Teaching should not be taken to imply a ‘top down’ or formal way of working. It is a broad term which covers the many different ways in which adults help young children learn. It includes their interactions with children during planned and child-initiated play and activities: communicating and modelling language, showing, explaining, demonstrating, exploring ideas, encouraging, questioning, recalling, providing a narrative for what they are doing, facilitating and setting challenges. It takes account of the equipment they provide and the attention to the physical environment as well as the structure and routines of the day that establish expectations. Integral to teaching is how practitioners assess what children know, understand and can do as well as take account of their interests and dispositions to learning (characteristics of effective learning), and use this information to plan children’s next steps in learning and monitor their progress. (p.7)

 

If you look at the description, you will see that this is the stuff you do all the time.

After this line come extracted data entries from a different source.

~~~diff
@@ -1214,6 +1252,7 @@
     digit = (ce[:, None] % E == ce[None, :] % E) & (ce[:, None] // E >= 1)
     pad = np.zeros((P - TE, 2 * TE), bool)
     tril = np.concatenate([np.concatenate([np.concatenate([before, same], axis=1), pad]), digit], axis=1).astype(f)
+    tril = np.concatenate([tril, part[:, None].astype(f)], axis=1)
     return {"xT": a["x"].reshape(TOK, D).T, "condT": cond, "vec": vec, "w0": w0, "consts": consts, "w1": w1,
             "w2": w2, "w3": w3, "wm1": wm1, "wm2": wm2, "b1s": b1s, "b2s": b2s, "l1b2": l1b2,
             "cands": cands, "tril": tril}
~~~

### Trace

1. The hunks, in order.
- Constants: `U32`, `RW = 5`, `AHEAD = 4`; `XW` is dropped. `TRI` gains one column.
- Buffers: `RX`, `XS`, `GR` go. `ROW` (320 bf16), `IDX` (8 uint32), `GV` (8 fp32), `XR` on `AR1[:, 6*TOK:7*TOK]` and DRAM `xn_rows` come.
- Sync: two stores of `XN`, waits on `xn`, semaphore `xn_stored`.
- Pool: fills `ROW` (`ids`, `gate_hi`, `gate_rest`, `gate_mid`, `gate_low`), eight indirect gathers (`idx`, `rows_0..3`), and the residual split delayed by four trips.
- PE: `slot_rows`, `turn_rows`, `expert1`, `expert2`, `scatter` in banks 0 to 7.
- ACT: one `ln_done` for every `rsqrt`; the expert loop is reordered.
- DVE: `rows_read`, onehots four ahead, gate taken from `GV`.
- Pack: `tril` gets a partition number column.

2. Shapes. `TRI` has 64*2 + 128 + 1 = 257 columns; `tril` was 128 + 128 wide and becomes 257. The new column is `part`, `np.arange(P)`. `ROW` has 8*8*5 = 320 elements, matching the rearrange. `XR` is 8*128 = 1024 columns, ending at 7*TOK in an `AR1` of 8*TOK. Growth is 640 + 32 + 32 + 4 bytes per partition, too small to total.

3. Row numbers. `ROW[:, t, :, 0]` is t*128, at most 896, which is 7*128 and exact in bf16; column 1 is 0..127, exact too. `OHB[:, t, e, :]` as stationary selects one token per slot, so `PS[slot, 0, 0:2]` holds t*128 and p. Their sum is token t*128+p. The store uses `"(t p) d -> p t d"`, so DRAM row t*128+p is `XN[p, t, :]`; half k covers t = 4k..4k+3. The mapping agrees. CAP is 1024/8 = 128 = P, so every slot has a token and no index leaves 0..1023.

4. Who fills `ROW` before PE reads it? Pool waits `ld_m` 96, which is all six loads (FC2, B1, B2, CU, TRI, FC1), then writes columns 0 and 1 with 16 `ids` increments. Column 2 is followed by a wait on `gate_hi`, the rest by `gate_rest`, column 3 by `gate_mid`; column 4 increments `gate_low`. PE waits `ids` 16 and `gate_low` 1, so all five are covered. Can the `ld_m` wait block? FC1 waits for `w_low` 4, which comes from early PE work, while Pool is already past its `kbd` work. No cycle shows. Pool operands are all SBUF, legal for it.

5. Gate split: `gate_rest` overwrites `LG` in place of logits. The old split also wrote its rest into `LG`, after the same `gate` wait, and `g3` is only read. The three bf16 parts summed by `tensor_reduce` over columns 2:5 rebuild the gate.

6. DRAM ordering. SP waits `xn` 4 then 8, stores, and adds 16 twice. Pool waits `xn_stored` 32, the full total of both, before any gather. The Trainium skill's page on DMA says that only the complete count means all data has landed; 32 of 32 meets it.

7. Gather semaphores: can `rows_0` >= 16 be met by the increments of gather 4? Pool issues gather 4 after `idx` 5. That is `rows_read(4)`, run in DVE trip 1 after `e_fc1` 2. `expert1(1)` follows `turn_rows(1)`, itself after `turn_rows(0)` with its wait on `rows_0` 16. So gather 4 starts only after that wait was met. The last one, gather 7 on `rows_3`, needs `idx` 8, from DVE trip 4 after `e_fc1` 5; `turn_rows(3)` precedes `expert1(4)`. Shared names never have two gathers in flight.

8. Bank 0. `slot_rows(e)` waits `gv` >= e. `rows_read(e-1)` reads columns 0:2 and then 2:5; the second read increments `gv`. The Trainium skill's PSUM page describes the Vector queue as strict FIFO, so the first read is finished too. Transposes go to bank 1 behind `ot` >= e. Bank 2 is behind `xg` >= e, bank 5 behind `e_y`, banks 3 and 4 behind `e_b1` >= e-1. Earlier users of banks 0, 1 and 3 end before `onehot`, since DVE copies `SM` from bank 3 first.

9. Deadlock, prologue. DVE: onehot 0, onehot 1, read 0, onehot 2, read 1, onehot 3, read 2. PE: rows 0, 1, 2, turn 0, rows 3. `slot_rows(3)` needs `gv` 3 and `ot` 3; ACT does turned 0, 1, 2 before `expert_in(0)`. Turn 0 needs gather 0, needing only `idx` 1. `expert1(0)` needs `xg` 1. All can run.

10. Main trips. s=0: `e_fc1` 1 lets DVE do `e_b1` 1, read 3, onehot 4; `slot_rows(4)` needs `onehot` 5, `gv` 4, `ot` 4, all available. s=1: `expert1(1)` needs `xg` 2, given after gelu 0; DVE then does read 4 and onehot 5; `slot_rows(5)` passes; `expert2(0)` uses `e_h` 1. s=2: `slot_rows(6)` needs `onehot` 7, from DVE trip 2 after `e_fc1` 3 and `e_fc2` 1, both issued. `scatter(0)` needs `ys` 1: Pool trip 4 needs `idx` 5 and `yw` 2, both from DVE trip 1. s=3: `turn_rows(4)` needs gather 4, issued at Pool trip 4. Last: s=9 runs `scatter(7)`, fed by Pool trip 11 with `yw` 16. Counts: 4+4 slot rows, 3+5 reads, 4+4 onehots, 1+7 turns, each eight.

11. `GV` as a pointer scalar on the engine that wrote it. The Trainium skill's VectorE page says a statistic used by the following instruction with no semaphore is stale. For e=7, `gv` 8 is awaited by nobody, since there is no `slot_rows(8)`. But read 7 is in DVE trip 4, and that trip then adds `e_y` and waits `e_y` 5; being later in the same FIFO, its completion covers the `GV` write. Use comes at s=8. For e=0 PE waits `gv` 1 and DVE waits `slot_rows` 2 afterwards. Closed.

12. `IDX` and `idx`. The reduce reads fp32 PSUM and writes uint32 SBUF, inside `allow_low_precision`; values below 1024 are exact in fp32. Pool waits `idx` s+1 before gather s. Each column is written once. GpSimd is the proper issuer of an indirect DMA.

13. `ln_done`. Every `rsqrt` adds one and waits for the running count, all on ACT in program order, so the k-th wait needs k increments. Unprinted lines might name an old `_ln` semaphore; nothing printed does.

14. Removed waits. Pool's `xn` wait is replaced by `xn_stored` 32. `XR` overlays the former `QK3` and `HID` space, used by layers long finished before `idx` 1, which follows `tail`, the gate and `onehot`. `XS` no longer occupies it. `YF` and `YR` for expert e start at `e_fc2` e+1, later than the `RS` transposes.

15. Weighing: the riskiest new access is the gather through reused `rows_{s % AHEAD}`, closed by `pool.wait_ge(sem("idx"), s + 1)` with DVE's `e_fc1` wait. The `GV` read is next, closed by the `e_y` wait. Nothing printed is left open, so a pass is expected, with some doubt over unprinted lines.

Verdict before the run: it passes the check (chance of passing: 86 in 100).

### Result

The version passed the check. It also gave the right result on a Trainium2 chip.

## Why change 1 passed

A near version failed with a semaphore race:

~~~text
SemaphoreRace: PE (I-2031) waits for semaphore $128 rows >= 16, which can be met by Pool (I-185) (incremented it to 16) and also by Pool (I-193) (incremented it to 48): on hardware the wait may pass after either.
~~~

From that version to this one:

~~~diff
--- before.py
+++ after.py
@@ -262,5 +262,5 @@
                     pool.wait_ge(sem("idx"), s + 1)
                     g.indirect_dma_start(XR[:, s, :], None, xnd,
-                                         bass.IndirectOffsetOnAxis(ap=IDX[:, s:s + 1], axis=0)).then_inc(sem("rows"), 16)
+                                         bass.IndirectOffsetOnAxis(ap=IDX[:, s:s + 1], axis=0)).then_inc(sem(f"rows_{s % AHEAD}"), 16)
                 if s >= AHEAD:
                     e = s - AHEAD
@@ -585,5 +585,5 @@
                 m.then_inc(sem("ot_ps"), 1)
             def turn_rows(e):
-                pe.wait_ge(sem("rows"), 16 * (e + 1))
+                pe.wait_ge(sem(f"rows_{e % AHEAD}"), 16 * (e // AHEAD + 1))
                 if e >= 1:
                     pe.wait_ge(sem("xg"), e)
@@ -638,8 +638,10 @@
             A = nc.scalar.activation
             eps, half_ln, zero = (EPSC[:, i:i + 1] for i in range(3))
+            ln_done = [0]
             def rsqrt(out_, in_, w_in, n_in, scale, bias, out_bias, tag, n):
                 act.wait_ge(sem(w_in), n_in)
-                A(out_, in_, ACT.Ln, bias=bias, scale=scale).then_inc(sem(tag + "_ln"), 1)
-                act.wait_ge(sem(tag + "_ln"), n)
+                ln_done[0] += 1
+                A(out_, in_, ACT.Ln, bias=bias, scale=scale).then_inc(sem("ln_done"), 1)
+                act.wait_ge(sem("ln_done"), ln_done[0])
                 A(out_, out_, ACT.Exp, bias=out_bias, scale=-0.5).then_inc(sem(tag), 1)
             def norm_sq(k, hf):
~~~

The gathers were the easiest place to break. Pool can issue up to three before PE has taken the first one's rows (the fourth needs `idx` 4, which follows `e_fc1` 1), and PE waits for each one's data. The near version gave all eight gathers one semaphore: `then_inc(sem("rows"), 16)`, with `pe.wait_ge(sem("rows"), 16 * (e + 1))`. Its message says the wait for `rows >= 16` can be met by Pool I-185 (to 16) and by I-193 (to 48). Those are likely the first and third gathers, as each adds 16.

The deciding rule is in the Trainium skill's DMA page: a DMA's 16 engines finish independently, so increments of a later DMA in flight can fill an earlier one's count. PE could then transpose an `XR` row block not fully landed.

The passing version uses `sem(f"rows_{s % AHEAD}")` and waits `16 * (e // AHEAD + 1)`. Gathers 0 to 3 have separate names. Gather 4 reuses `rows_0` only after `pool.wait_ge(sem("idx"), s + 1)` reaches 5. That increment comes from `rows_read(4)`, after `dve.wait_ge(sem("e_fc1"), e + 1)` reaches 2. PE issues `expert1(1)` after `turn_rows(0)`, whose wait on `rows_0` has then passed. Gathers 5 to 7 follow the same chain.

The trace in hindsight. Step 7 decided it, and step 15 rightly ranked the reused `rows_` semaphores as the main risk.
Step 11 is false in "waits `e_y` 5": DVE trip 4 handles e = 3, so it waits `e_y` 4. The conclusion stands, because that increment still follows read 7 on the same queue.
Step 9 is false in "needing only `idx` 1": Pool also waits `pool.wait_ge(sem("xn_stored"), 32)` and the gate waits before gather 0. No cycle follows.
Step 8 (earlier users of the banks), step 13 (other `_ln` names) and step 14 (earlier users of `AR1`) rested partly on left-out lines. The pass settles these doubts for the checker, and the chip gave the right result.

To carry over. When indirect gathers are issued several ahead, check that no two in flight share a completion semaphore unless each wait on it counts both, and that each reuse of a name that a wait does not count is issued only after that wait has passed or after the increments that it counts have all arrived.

It not about being carried out by a teacher, but that in your role, you are doing the things above that equate to 'teaching'. Its not a bad idea to look through the definition and see which things your setting does well, and which, if any, you think you could do better, and how you might achieve that. (peer observations with the definition in hand, is one way to heighten the staff team's awareness of what to look for.

 

In terms of the comment above from inspection reports, I would take this to mean (without actually knowing of course) that actions have been addressed from previous reports, but any existing action plan is not linking in some way to the difference it may make for children's learning. A list of things to buy at the shop for example is not an action plan. I would always suggest, (other may disagree) that when you complete an action/development plan that you always have central to that, why are we doing this and what will the children gain from us doing this? And always follow up with what happened (rather than just ticking it off a list) and how its making a difference to your children. This is the part I often find missing from plans when I see them.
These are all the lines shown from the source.